Stop False Trips: High-Level Cleaning That Stabilises Sensors and Keeps Lines Moving
Nothing derails OEE like a line that keeps stopping for no good reason. In many cases the culprit isn’t the sensor logic — it’s dust at height. Films on lenses, fines falling from tray lips, or fluff lifted by warm air can make photocells and vision systems mis-read. The quickest win is a targeted high-level clean that removes the sources of interference and gives your sensors a fair chance to work properly.
We work from the safety of the ground up to 16 m using carbon-fibre poles and purpose-built heads. No MEWPs in most cases, minimal disruption to production, and a concise evidence pack when we’re done.
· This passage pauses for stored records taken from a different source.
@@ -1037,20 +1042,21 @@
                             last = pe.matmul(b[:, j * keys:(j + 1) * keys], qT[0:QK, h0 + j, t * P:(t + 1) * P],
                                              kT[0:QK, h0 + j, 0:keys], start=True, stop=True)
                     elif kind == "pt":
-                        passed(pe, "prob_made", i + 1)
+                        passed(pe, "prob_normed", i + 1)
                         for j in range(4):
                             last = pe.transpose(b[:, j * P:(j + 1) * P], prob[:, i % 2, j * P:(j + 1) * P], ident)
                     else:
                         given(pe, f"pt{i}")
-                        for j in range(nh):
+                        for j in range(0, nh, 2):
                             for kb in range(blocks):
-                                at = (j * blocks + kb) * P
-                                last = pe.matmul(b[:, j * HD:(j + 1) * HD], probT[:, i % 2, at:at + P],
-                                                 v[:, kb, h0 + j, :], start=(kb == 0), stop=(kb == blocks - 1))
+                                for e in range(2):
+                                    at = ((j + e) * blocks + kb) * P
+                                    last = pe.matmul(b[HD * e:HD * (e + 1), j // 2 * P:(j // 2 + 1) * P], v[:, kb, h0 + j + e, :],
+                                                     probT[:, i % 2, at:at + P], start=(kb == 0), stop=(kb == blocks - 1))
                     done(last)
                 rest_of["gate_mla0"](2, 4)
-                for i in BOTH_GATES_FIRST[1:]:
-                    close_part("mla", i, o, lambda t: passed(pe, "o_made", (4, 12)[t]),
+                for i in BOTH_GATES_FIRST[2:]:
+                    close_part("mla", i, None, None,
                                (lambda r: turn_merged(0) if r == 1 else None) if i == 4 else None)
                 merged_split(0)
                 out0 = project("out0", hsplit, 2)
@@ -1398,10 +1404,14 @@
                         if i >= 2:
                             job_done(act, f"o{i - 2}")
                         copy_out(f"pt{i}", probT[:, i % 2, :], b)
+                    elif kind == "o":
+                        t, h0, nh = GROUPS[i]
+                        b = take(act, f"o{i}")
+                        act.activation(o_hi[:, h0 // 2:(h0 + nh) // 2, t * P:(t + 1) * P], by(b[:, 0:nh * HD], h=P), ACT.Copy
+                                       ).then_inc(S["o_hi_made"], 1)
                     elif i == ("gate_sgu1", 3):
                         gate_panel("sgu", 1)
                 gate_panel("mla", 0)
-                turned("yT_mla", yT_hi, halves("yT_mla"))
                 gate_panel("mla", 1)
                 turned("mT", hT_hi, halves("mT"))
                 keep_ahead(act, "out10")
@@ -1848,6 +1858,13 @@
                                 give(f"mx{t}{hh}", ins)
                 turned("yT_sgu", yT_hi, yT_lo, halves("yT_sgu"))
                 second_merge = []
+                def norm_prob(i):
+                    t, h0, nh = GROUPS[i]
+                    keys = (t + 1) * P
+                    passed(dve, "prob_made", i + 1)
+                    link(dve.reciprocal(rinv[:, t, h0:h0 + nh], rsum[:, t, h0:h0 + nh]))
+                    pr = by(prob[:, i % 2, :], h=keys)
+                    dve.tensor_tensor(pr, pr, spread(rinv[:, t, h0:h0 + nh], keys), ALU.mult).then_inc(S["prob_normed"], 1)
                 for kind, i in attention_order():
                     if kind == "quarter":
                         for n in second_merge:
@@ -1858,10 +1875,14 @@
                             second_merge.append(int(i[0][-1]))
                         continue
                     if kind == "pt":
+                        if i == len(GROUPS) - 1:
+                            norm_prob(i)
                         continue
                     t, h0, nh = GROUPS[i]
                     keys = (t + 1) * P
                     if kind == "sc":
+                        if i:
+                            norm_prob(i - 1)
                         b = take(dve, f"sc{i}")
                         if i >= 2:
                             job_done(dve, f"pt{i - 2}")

Why sensors “lie” when overheads are dusty
Hazy lenses and covers reduce contrast, so photocells and cameras see “something” where there’s nothing.
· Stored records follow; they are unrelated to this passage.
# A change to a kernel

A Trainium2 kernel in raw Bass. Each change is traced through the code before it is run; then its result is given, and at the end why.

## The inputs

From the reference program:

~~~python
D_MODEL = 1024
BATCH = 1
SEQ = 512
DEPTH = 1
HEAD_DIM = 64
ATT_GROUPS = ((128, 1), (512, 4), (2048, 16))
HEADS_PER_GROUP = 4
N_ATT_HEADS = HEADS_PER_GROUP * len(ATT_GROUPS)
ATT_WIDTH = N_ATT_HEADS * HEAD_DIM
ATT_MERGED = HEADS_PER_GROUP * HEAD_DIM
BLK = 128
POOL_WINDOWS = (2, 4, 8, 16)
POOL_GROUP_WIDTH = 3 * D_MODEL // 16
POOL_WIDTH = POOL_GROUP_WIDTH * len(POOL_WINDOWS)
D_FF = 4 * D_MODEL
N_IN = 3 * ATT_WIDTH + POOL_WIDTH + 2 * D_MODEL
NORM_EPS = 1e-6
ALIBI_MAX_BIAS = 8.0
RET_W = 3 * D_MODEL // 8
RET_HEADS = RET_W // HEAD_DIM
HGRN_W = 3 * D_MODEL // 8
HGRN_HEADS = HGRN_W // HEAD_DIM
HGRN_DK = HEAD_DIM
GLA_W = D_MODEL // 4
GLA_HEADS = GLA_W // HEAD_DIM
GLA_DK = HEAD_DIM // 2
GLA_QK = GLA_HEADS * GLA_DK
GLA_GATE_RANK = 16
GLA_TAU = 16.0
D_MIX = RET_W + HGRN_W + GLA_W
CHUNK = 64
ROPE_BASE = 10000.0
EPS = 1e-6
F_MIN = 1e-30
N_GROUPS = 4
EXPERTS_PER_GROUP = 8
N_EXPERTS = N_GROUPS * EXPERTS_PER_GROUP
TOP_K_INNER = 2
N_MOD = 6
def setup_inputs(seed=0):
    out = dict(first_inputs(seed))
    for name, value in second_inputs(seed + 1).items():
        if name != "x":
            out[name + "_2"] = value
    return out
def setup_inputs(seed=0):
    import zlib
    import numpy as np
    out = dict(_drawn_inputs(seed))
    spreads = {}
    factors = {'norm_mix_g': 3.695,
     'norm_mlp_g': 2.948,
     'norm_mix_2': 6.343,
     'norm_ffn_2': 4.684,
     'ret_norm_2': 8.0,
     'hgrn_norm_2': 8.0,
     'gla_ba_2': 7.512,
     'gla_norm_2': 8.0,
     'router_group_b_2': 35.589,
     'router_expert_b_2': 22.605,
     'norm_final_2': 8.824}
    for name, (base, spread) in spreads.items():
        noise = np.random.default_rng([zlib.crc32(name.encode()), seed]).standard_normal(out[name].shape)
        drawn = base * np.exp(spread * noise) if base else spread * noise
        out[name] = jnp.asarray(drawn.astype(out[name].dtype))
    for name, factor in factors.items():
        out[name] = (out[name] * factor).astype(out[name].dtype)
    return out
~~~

Perforated cable trays shed fines in small pulses when vibration peaks, drifting through the beam path.
Bracket feet and fixings collect micro-ledges of dust that re-aerosolise and land on rails, guards and sensor faces.
HVAC returns and warm machines create sideways draughts that push dust directly through the sensing window.
All four issues live above the sensor. Clear those sources first; don’t just wipe the lens.
The high-level targets that matter (and the head to use)
Light fittings, lenses and reflectors — soft detailing head with minimal pressure after any covers/isolations.
Beam undersides and ledges over the sensor path — round brush; slow, overlapping passes lift dust into the airflow for an even finish.
Perforated cable trays and ladder racks above conveyors — tray brush held slightly canted so bristles glide across holes without snagging.
Bracket feet, lips and fixings near the beam path — angled crevice head; two short passes at 45° outperform one long pass head-on.
Awkward geometries — add a gooseneck so the head sits flat while the pole clears obstructions.
All tasks are ground-based with lightweight carbon-fibre poles up to 16 m.
Work with airflow so the fix “sticks”
Airflow moves dust more than gravity does. Two quick checks stop re-deposit:
Route rule: clean upwind → downwind. Start where air is coming from, finish nearest the sensor path. This prevents dust blown from upwind areas landing on your clean lens.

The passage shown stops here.